The Transaction class provides methods for vector operations.

with collection.transaction() as txn:
    txn.upsert_vector(vector)  # Single vector
    txn.batch_upsert_vectors(vectors, max_workers=8, max_retries=3)  # Multiple vectors, with parallelism and retries

Methods:

upsert_vector(vector: Dict[str, Any]) -> None
batch_upsert_vectors(vectors: List[Dict[str, Any]], max_workers: Optional[int] = None, max_retries: int = 3) -> None
- vectors: List of vector dictionaries to upsert
- max_workers: Number of threads to use for parallel upserts (default: all available CPU threads)
- max_retries: Number of times to retry a failed batch (default: 3)
commit() -> None
abort() -> None

Search

The Search class provides methods for vector similarity search.

results = collection.search.dense(
    query_vector=vector,
    top_k=5,
    return_raw_text=True
)

Methods:

dense(query_vector: List[float], top_k: int = 5, return_raw_text: bool = False) -> dict

Returns:

{
  "results": [
    {
      "id": str,
      "document_id": str,
      "score": float,
      "text": str | None
    },
    ...
  ]
}

sparse(query_terms: List[dict], top_k: int = 5, early_terminate_threshold: float = 0.0, return_raw_text: bool = False) -> dict
- Same structure as above.
text(query_text: str, top_k: int = 5, return_raw_text: bool = False) -> dict
- Same structure as above.

Vectors

The Vectors class provides methods for vector operations.
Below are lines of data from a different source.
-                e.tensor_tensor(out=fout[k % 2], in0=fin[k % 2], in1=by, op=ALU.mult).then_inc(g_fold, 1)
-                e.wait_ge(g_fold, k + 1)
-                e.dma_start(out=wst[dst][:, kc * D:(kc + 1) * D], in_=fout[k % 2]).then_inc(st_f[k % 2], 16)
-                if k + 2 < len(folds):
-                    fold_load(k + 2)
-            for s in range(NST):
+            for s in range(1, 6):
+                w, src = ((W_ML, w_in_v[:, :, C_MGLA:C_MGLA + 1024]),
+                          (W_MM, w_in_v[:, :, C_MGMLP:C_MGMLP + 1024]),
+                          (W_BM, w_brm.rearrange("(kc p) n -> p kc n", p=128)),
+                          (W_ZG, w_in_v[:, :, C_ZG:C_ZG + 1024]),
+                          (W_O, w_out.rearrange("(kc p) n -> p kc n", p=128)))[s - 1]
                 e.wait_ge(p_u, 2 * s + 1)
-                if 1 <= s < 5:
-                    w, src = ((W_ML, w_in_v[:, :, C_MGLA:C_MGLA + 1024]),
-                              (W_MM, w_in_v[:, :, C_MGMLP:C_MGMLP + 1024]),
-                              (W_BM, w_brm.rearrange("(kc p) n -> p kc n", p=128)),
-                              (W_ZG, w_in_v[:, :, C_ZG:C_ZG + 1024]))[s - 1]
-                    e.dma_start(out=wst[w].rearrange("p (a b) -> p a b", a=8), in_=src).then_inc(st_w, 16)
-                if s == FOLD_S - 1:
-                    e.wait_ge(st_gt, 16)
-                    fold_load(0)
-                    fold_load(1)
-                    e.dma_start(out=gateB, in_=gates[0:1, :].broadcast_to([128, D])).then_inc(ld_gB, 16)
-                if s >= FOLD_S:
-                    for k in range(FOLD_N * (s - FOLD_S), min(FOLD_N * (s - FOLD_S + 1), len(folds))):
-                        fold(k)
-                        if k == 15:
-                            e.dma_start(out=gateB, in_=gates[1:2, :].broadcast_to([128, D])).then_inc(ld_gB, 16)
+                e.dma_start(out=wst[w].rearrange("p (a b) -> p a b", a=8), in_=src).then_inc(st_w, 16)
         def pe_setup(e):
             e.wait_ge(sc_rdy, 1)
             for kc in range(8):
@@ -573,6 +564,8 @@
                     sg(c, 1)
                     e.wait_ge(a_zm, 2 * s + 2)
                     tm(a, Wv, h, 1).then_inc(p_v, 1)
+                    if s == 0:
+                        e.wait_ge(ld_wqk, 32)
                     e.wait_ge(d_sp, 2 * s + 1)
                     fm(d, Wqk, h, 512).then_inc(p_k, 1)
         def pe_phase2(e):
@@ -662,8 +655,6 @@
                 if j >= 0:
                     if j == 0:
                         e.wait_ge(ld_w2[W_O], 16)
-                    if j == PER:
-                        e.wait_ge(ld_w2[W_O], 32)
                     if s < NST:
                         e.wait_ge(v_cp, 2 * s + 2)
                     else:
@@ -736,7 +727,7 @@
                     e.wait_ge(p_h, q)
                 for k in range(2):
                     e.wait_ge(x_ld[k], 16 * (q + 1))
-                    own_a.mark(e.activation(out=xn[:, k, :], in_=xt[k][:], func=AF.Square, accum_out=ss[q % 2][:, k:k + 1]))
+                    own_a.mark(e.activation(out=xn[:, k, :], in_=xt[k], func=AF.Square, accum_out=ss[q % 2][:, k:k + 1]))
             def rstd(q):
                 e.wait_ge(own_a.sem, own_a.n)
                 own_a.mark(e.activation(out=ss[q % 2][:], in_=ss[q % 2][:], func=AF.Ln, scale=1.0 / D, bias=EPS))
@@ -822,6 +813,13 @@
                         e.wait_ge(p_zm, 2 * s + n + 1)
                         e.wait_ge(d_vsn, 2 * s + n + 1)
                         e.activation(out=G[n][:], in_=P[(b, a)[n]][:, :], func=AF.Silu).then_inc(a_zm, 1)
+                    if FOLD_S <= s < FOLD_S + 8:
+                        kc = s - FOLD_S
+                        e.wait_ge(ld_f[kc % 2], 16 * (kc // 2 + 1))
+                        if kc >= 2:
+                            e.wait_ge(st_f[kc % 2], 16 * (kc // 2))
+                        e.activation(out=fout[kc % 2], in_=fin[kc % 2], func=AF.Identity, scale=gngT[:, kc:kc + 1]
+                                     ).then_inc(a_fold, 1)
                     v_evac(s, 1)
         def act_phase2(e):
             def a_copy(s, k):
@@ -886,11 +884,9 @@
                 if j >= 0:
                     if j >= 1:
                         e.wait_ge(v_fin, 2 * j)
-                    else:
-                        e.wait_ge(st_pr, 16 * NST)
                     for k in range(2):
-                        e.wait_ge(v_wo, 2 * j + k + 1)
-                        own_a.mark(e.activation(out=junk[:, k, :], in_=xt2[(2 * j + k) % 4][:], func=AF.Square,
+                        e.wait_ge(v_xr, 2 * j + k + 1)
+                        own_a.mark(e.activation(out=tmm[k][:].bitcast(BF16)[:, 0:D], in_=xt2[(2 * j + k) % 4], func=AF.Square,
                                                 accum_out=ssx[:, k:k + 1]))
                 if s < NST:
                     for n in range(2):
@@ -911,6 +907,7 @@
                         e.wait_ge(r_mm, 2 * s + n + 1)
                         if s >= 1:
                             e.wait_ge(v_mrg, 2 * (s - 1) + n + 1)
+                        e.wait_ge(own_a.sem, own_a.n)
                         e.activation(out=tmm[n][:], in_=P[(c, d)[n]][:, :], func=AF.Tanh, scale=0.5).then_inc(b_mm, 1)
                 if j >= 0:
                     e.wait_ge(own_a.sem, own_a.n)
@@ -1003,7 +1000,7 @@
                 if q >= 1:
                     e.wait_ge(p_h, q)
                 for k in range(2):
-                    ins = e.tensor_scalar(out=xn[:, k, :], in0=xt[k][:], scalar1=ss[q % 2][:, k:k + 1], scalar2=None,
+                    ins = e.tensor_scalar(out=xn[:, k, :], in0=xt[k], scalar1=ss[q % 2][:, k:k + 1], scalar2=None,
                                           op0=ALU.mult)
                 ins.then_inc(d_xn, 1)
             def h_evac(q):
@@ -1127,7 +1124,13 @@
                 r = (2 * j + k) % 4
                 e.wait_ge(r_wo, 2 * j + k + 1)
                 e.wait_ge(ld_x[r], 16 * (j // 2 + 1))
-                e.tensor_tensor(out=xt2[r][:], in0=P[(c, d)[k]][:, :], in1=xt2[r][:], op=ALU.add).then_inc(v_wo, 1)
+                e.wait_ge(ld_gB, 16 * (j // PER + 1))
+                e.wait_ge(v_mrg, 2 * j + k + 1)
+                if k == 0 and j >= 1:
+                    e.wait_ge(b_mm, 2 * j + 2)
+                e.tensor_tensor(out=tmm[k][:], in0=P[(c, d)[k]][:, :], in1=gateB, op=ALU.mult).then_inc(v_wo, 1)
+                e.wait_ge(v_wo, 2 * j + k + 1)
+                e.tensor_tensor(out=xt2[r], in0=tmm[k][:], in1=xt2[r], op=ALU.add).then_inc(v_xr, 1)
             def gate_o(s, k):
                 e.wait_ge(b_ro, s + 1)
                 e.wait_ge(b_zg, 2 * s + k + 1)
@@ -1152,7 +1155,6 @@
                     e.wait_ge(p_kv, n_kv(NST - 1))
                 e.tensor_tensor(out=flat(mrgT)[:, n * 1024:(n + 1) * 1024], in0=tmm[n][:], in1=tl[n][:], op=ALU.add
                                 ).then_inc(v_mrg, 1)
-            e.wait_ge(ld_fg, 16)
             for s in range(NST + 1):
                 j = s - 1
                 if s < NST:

vector = collection.vectors.get("vec_1")
exists = collection.vectors.exists("vec_1")

Methods:

get(vector_id: str) -> Vector

Returns a Vector dataclass object with attributes:

vector.id: str
vector.document_id: Optional[str]
vector.dense_values: Optional[List[float]]
vector.sparse_indices: Optional[List[int]]
vector.sparse_values: Optional[List[float]]
vector.text: Optional[str]

get_by_document_id(document_id: str) -> List[Vector]
- Returns a list of Vector objects as above.
exists(vector_id: str) -> bool
- Returns True if the vector exists, else False.

Versions

The Versions class provides methods for version management.
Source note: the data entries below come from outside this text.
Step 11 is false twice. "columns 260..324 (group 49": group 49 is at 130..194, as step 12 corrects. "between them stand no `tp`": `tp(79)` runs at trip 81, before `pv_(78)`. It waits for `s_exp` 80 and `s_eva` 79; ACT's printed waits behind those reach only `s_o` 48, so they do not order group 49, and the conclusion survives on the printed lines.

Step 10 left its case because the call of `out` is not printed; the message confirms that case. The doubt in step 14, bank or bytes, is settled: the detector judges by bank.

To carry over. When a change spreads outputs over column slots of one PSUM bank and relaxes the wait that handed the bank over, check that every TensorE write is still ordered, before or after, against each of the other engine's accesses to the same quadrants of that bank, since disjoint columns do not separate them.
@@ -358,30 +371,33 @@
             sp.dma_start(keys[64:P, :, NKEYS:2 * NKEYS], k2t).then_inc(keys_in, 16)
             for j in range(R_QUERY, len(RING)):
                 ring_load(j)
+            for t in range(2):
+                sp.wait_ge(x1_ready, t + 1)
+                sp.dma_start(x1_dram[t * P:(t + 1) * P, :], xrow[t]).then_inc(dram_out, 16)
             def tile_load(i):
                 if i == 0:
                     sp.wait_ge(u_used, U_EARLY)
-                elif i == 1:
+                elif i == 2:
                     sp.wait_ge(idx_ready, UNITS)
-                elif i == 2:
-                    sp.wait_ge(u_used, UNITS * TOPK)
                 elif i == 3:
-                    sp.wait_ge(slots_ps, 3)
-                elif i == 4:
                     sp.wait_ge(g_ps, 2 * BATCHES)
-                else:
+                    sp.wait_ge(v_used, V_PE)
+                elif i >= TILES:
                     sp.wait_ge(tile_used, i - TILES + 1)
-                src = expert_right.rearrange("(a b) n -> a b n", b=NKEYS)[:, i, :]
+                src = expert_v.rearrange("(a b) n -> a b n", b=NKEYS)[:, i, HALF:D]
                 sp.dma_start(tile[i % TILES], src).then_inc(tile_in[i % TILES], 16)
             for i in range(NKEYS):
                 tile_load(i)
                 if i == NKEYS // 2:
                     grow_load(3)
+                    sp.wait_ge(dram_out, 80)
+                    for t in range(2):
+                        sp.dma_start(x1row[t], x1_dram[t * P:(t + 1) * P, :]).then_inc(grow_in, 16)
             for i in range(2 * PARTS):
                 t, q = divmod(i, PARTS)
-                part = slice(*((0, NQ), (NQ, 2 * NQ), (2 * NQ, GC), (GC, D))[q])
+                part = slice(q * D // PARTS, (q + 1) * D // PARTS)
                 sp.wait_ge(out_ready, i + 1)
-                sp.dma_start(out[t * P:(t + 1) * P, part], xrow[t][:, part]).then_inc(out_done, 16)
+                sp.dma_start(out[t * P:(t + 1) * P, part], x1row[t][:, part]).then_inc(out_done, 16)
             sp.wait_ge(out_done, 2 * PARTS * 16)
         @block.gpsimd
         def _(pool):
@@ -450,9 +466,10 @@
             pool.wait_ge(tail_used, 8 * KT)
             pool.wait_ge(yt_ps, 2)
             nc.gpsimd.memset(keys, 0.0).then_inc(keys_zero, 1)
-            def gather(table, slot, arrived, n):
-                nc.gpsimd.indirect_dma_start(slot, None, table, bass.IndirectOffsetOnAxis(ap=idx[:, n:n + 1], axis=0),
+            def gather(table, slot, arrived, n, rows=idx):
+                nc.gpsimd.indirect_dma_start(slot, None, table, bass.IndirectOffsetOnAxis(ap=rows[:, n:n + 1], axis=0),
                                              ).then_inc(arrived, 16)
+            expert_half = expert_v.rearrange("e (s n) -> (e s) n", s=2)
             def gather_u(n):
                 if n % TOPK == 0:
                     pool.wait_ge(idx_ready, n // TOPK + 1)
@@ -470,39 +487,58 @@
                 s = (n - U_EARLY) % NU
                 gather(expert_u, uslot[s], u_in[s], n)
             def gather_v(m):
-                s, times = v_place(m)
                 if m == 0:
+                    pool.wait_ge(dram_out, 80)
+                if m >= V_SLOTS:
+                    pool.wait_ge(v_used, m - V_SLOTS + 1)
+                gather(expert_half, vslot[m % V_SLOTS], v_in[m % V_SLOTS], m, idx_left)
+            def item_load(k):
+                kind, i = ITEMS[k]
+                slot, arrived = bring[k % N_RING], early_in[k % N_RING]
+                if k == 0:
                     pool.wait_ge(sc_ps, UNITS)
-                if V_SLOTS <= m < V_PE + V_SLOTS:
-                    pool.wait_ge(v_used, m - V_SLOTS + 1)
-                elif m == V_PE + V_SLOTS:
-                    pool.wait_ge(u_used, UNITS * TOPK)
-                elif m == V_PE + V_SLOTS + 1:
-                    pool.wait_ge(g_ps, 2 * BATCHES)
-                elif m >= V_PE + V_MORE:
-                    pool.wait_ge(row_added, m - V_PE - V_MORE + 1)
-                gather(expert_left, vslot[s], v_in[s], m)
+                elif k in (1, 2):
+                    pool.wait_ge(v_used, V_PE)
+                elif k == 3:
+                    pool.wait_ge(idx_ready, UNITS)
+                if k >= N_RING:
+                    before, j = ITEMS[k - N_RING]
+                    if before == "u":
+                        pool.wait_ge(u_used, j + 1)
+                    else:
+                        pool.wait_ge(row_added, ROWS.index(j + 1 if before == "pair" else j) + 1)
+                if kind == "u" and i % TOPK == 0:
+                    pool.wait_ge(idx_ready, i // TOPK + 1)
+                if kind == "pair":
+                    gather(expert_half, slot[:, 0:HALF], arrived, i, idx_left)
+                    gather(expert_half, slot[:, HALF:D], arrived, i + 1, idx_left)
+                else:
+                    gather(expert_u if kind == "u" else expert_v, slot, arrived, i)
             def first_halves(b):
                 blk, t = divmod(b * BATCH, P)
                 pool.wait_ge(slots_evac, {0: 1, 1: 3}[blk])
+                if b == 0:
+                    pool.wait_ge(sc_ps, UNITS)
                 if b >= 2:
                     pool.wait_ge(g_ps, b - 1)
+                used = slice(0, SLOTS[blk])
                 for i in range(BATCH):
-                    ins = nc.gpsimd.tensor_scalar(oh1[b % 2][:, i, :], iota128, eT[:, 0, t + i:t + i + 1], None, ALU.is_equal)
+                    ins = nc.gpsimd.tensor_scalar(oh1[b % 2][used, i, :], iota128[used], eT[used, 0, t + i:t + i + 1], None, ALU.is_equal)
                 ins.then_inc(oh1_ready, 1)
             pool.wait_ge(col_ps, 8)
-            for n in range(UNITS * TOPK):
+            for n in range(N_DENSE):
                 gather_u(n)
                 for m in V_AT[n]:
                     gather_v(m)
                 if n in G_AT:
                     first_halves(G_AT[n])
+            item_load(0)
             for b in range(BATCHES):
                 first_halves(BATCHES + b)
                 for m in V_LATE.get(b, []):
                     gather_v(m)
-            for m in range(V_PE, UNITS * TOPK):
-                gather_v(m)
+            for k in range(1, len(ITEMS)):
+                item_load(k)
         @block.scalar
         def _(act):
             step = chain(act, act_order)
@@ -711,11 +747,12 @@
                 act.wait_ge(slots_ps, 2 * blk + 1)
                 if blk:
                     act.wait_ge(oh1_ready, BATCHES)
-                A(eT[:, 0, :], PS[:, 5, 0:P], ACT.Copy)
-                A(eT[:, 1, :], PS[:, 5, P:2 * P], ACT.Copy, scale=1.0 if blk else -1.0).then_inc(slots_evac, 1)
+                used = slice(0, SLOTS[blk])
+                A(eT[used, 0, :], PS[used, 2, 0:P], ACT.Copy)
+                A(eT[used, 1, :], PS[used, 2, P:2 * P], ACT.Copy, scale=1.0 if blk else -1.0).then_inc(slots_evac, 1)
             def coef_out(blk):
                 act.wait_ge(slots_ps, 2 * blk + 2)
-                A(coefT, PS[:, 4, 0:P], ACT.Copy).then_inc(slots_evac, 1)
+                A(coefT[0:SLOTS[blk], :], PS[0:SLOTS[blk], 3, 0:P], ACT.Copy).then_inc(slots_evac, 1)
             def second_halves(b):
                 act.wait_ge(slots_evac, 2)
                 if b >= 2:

current_version = collection.versions.get_current()
all_versions = collection.versions.list()

Methods:

list() -> dict

Returns:

{
  "versions": [
    {
      "hash": str,
      "version_number": int,
      "timestamp": int,
      "vector_count": int
    },
    ...
  ],
  "current_hash": str
}

get_current() -> Version

Returns a Version dataclass object with attributes:

version.hash: str
version.version_number: int
version.timestamp: int
version.vector_count: int
version.created_at: datetime  # property for creation time

get(version_hash: str) -> Version
- Same as above.

Embedding Utility

embed_texts(texts: List[str], model_name: str = "BAAI/bge-small-en-v1.5") -> List[List[float]]
- Generates embeddings for a list of texts using cosdata-fastembed. Returns a list of embedding vectors (as plain Python lists). Raises ImportError if cosdata-fastembed is not installed.
Example:
```
from cosdata.embedding import embed_texts
embeddings = embed_texts(["hello world"], model_name="thenlper/gte-base")
```

Best Practices

Connection Management
- Reuse the client instance across your application
- The client automatically handles authentication and token management
Vector Operations
- Use transactions for batch operations
- The context manager (with statement) automatically handles commit/abort
- Maximum batch size is 200 vectors per transaction
Error Handling
- All operations raise exceptions on failure
- Use try/except blocks for error handling
- Transactions automatically abort on exceptions when using the context manager
Performance
- Adjust index parameters based on your use case
- Use appropriate vector dimensions
- Consider batch sizes for large operations
Version Management
- Create versions before major changes
- Use versions to track collection evolution
- Clean up old versions when no longer needed

License

This project is licensed under the MIT License - see the LICENSE file for details.